Duration | 2h 29m | Rating (UK) | 15 |
Source of story | A very long book of the same name by Donna Tartt | ||
Director | John Crowley | ||
Writers/Script | Peter Straughan | ||
Starring | Oakes Fegley, Ansel Elgort, Nicole Kidman, Jeffrey Wright, Luke Wilson, Sarah Paulson, |
Elevator Pitch: When a terrorist bomb goes off in the Metripolitan Museum of Art Theo Decker loses his mother but gains a passport into the world of antiques when given a ring by a dying man, and he recovers a small painting of a goldfinch which has been on display. Parentless he is taken in by a family of rich New Yorkers, but his ne’er-do-well father, solely interested in his inheritance because of gambling debts, turns up to take him back to Las Vegas. There Theo meets Boris a Russian boy and their lives are thereafter intertwined.

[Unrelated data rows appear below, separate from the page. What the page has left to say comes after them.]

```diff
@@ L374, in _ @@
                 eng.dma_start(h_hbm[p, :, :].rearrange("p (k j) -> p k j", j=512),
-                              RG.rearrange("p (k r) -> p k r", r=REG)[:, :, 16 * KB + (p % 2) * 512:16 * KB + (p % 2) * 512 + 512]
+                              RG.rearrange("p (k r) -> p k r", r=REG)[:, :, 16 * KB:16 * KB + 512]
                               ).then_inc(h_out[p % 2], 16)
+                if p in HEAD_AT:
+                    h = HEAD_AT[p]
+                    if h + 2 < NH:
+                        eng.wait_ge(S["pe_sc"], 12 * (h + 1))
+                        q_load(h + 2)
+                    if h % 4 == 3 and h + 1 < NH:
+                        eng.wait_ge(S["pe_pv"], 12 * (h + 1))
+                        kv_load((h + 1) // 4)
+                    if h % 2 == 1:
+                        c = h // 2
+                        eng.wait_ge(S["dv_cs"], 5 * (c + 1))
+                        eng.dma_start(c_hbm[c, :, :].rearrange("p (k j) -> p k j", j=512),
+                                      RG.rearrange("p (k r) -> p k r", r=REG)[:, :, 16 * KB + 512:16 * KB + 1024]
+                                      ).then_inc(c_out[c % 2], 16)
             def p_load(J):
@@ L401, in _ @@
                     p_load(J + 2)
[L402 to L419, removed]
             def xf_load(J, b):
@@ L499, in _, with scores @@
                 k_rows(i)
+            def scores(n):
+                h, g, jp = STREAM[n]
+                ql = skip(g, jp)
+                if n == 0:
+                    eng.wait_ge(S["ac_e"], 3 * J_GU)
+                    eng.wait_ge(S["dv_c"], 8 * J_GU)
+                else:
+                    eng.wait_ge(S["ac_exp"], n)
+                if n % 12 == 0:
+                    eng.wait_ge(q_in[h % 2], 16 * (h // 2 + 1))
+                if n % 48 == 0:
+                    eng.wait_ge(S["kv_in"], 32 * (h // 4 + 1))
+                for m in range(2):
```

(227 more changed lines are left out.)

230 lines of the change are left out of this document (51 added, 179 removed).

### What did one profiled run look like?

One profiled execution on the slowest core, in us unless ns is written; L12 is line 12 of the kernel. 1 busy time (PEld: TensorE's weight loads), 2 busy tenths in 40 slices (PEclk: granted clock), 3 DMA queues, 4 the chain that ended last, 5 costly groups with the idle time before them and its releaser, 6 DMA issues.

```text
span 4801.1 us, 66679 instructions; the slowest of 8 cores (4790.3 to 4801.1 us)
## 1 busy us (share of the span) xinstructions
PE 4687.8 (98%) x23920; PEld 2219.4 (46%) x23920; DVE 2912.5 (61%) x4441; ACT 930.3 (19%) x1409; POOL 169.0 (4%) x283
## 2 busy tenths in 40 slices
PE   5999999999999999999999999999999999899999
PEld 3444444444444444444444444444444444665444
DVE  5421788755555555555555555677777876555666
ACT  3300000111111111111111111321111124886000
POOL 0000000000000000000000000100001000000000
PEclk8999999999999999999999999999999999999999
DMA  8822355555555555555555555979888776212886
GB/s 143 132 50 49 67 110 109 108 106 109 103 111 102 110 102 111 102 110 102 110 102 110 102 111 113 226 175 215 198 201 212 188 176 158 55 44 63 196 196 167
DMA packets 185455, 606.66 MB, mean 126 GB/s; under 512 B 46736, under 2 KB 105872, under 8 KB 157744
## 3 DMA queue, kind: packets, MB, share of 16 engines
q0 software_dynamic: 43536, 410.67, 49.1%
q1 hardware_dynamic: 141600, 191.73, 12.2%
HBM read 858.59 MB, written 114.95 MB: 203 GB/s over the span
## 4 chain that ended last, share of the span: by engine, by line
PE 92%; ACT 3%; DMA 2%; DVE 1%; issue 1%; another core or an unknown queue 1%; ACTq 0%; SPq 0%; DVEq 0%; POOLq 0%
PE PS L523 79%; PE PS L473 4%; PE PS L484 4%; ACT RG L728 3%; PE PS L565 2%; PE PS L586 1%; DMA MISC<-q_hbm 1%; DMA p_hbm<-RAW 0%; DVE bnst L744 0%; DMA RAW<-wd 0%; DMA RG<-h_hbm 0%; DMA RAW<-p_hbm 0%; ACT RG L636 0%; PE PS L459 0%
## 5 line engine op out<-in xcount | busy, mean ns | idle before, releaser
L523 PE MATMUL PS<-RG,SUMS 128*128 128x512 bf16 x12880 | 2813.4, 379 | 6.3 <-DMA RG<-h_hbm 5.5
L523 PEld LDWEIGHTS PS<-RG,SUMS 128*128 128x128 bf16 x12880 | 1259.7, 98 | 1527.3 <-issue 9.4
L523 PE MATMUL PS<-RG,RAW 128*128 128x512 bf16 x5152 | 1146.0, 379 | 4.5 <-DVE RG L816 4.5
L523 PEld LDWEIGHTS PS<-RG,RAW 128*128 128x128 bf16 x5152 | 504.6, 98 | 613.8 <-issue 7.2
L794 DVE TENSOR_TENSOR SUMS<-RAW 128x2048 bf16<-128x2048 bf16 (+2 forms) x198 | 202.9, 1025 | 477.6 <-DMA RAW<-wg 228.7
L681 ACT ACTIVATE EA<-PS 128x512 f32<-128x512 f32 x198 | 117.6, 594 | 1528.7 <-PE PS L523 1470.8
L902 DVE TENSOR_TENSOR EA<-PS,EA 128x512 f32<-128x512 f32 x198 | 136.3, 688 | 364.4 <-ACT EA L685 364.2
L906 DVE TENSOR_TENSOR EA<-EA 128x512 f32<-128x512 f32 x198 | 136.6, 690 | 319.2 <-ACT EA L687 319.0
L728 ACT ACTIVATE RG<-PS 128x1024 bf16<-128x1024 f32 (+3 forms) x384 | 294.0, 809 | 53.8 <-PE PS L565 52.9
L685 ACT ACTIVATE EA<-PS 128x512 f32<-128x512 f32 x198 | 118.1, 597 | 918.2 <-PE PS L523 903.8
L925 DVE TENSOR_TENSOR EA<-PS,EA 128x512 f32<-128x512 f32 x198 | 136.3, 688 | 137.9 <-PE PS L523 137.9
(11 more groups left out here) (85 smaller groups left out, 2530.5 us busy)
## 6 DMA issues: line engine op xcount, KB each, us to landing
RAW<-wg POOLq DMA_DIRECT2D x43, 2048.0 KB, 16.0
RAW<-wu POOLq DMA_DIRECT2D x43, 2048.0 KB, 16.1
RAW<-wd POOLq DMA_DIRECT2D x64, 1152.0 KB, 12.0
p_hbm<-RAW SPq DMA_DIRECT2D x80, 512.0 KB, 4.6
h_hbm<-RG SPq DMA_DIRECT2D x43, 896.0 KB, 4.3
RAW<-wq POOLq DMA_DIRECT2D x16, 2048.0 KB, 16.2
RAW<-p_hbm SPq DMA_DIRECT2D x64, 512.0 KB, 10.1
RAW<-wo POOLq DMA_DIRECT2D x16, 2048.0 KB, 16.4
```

Content: There is no sex or nudity but a lot of drinking and drug taking much of the time by teenage boys. Since the film starts with Theo in Amsterdam as an adult virtually the whole film is in flashback. But in chronological order we see the explosion in the museum and Theo getting away and being taken in by the posh family. He also goes to the antique shop and meets the remaining partner, the other having died in the explosion. He is taken by his father to Las Vegas and enjoys drugs and booze with Boris, but on the death of hs father, escapes back to New York and becomes resident in the antique shop.
A View: This film bombed at the box office and was disliked by most of the critics who felt that it had missed the essential wonderfulness of the book. The author won the 2014 Pulitzer Prize for it. Well, I have read the book and now have been surprised to find that I am not alone in thinking that it is so pretentious it can hardly get over itself. So for me the truncated version on screen, which only briefly features each of the many segments of Theo’s life, was quite acceptable. Well filmed by Roger Deakins, so still worth a view for nothing.
Additional Info: The painting is in the Hague. It was signed and dated by the artisit Carel Fabritius in 1654 and may have been in his workshop when he was killed by an explosion in a gunpowder factory next door.